BSA Risk Assessments


Numerous banks have been the subject of public BSA enforcement actions within the past year and one common theme throughout these public, written actions was either the lack of, or deficiencies associated with, the subject bank’s BSA Risk Assessment.

There is no FinCEN or prudential agency mandatory requirement to conduct a BSA Risk Assessment but risk assessments are the second topic addressed in the BSA/AML Examination Manual. The strength of the language in the exam manual makes it easy to deduce that a comprehensive, risk-based assessment will be the focal point of a bank’s BSA examination.

The examination manual specifies that risk assessment was given its own section in order to "emphasize its the bank's design of risk-based controls." Let’s all heed the examiners strongly worded advice on this issue and follow their expectations.


The examination manual clearly states that if a bank has not completed a risk assessment on its own the issue will be discussed during the examination and the examiner will conduct their own risk assessment based on available information. The examiner will also conduct a new risk assessment if the bank’s is judged to be inadequate. Tell your own story completely by putting your best foot forward before the examiners tell it for you.

A risk assessment is the first step in determining the focus and parameters of the bank’s BSA monitoring program, determining the scope and coverage of its compliance audit program and in validating its transaction monitoring system.

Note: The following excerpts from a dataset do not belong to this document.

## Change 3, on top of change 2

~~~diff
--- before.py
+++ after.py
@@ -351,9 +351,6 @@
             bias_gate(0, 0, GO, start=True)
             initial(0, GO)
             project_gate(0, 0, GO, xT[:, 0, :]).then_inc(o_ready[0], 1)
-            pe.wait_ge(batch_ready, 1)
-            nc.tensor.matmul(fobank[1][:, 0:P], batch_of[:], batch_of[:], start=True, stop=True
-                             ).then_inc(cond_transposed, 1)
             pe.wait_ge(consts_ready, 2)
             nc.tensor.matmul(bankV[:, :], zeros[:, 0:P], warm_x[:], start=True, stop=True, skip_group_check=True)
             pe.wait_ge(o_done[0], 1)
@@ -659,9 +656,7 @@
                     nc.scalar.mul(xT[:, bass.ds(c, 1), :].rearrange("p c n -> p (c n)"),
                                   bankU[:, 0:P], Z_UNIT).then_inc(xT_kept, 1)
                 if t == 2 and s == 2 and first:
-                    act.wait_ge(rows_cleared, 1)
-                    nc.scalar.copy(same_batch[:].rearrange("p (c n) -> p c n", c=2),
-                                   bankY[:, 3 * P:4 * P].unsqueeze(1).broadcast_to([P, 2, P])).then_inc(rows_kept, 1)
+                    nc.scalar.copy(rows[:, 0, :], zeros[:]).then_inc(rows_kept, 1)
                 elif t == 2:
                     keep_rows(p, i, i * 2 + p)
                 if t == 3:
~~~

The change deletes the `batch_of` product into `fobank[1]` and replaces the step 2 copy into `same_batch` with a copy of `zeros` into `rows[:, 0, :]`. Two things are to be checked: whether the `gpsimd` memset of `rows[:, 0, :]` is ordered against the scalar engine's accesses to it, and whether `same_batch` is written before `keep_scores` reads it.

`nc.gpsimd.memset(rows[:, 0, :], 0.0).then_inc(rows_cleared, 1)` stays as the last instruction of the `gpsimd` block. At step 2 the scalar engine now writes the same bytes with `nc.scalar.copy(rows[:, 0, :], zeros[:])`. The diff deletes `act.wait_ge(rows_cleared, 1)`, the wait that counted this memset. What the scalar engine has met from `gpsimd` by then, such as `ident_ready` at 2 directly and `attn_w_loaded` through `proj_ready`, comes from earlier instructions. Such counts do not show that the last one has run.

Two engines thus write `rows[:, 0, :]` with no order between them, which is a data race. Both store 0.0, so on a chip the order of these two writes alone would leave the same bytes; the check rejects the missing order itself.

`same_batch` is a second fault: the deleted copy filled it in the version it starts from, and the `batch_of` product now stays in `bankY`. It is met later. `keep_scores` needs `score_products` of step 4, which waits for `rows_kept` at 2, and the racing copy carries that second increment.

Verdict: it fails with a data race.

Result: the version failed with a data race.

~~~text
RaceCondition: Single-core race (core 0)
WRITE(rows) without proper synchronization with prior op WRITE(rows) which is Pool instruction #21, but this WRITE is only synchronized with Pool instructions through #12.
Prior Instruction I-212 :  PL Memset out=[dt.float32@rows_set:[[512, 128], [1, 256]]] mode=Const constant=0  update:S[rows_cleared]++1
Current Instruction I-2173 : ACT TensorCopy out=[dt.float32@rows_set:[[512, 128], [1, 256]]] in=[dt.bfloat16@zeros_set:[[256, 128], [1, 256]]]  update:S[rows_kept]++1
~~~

Participants receive a detailed manual that serves as a valuable resource long after the conclusion of the program which will serve as a vital resource in developing or enhancing the bank's BSA risk assessment program.

Covered Topics:

  • Levels of management, business units, and appropriate staff that should be involved in the BSA risk assessment process including report distribution
  • How to identify and measure residual risks, assess and rate mitigating controls, and arrive at a final residual risk rating for segment and composite ratings
  • Determination of which products, services, customers, entities, transactions, and geographies to include within the assessment
  • Metrics necessary and timing methodology for year to year or quarterly comparison
  • Development of framework for scoping, identifying, assessing, testing, monitoring, and reporting
  • What should be documented and reported versus addressed informally

Who Should Attend?

The program is designed for BSA Officers, Compliance Officers, Risk Officers, Auditors and supporting staff members.